JACIII Vol.22 No.1 pp. 141-146
doi: 10.20965/jaciii.2018.p0141


3D Face Recognition Based on Regional Shape Maps

Xiaoni Wang

School of Applied Science, Beijing Information Science and Technology University
No. 12, Qing He Xiao Ying East Road, Haidian District, Beijing, P. R. China

April 21, 2017
November 14, 2017
January 20, 2018
3D face recognition, regional shape map, iterative closest shape point, corresponding point

This study proposes an iterative closest shape point (ICSP) registration method based on regional shape maps for 3D face recognition. A neutral expression image randomly selected from a face database is considered as the reference face. The point-to-point correspondences between the input face and the reference face are achieved by constructing the points’ regional shape maps. The distance between corresponding point pairs is then minimized by iterating through the correspondence findings and coordinate transformations. The vectors composed of the closest shape points obtained in the last iteration are regarded as the feature vectors of the input face. These 3D face feature vectors are finally used for both training and recognition using the Fisherface method.

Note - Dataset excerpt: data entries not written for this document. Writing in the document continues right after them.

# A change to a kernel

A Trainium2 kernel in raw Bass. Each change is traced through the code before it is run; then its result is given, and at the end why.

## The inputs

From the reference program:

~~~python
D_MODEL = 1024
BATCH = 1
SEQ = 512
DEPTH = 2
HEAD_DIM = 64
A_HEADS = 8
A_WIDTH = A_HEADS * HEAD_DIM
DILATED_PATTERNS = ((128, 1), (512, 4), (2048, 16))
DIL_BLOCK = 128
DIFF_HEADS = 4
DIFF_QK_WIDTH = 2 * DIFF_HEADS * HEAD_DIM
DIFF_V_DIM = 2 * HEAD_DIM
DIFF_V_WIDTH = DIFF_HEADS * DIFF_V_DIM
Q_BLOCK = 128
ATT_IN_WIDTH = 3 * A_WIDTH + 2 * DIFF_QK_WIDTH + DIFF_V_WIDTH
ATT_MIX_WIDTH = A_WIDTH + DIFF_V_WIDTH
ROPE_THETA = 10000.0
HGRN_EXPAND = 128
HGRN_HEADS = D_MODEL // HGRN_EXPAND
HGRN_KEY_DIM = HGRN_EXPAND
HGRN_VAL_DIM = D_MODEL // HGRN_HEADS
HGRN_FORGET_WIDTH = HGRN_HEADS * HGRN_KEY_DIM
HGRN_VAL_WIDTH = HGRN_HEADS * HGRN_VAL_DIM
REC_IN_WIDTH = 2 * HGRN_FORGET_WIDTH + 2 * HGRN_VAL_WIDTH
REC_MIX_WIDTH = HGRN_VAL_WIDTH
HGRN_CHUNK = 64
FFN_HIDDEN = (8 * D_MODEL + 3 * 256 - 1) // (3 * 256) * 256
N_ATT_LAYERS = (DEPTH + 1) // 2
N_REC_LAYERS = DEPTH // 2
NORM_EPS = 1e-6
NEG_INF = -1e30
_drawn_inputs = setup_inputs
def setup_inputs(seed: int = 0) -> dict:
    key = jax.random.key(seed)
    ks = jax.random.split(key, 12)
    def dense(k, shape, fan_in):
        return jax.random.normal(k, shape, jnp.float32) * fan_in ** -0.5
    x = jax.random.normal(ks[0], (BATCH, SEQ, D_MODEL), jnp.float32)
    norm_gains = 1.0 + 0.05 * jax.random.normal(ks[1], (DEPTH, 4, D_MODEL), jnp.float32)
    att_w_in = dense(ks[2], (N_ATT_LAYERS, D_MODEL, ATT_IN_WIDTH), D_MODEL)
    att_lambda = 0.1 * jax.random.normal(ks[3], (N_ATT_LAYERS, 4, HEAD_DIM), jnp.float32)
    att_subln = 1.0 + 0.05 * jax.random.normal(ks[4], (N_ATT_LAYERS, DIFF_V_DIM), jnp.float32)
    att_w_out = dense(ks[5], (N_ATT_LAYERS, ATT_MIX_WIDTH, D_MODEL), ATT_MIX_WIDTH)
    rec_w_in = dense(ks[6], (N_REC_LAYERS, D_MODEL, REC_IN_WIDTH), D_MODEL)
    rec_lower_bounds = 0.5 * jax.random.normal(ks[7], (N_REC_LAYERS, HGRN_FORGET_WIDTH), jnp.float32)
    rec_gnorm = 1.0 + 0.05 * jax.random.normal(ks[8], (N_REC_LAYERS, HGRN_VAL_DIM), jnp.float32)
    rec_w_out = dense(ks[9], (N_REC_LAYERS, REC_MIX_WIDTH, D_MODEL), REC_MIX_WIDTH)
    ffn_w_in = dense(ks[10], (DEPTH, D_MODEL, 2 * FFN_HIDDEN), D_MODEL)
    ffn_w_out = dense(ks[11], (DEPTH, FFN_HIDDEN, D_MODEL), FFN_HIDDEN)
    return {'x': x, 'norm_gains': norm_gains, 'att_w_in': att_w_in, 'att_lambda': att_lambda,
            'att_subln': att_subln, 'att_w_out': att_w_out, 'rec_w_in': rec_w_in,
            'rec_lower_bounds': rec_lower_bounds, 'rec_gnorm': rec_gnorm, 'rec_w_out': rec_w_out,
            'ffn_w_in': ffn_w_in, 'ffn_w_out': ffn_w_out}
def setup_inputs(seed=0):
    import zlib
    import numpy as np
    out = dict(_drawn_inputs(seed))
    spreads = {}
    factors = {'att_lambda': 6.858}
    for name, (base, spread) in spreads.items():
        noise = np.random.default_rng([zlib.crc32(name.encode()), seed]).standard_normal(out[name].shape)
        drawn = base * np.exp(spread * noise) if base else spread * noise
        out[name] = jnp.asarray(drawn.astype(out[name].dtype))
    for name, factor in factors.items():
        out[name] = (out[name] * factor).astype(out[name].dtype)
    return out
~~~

Experiments are conducted using the 3D face database maintained by the Chinese Academy of Science Institute of Automation (CASIA). The results show that the proposed method can effectively improve 3D face recognition performance.

Cite this article as:
X. Wang, “3D Face Recognition Based on Regional Shape Maps,” J. Adv. Comput. Intell. Intell. Inform., Vol.22 No.1, pp. 141-146, 2018.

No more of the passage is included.